### ASSIGNMENT
Reading through the lines below, count those that include the string "range"; the answer is that number and nothing else.

### Records from a dataset
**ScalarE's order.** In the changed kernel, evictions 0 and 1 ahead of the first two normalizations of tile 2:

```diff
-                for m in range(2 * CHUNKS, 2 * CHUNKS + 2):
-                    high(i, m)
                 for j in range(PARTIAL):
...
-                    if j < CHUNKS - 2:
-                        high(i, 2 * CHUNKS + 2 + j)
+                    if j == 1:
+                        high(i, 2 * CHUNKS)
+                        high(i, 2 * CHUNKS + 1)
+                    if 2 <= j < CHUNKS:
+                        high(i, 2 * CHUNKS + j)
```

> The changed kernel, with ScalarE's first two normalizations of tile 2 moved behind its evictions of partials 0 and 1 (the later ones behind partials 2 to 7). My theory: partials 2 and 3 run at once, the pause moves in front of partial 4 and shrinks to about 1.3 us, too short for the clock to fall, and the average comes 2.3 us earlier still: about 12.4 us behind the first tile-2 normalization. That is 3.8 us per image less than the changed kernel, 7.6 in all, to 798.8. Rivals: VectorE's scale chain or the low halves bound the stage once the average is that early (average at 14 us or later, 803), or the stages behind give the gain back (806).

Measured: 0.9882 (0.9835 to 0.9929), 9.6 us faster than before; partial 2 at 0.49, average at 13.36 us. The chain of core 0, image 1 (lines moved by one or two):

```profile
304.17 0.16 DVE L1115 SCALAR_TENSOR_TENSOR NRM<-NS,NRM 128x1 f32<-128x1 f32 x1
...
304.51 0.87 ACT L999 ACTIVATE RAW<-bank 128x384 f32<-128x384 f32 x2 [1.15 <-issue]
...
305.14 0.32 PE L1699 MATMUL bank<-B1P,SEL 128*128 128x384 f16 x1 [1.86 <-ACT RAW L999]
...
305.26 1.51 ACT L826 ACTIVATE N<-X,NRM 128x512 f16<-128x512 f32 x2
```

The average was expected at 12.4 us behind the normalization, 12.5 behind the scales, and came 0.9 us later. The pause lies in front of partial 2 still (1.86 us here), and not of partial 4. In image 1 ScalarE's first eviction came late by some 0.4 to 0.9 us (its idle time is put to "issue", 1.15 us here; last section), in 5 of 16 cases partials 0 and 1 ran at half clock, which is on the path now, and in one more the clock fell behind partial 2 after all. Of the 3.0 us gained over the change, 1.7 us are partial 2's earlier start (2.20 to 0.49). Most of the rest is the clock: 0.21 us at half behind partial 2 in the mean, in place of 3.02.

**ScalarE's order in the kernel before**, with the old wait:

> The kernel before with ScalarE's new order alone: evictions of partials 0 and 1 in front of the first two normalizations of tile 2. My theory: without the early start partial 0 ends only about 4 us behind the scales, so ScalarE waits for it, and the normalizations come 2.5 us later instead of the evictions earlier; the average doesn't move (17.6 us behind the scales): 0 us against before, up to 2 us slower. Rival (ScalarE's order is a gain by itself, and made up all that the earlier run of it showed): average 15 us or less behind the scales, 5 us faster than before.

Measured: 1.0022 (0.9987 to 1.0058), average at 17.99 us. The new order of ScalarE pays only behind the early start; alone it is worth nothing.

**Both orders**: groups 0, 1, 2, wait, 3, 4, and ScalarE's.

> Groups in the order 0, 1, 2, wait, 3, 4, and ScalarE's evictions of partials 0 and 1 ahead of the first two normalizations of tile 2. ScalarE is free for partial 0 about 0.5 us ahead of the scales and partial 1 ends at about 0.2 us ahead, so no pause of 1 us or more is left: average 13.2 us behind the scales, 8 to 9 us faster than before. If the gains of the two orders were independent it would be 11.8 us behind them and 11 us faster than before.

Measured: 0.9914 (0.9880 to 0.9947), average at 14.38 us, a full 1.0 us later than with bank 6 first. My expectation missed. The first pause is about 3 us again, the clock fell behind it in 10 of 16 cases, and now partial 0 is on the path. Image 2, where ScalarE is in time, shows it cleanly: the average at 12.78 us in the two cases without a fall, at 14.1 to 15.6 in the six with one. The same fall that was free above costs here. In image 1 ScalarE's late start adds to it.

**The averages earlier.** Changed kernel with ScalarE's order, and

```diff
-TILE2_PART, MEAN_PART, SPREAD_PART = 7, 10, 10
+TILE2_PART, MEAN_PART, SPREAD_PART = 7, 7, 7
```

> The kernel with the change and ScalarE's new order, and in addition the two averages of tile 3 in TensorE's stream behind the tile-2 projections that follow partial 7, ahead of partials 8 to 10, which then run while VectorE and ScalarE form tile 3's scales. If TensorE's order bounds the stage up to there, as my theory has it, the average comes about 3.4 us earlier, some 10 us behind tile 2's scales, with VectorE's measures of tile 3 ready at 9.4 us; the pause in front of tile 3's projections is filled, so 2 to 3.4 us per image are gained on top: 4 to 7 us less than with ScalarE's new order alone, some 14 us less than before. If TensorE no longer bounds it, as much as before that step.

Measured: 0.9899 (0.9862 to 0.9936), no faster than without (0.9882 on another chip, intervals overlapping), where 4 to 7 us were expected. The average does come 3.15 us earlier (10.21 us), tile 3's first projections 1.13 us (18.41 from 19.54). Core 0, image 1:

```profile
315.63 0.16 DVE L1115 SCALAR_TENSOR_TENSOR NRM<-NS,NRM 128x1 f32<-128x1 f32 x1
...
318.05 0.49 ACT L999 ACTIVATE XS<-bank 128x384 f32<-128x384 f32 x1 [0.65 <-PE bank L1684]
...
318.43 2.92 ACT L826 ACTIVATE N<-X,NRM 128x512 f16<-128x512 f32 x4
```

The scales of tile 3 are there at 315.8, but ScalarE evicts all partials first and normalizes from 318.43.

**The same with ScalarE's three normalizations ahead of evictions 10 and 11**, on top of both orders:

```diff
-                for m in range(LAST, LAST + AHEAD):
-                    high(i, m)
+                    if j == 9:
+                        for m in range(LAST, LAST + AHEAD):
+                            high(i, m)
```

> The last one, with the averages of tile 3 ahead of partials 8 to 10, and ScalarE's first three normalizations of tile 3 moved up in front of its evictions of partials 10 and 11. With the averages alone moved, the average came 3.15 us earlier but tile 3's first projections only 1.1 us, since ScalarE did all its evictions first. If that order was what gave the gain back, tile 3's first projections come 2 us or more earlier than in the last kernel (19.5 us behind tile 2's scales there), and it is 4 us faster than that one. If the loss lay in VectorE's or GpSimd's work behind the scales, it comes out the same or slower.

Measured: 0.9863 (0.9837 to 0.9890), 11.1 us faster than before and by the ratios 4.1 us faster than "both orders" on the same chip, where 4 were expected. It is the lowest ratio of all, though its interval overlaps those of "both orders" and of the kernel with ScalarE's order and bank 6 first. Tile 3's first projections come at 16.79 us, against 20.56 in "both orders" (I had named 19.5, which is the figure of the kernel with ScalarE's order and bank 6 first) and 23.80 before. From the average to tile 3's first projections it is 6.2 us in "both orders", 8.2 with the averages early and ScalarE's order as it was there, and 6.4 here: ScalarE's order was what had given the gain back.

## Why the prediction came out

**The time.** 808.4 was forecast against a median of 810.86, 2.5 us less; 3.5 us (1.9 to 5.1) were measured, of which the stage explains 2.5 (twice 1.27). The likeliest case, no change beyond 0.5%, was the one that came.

### ANSWER BELOW
4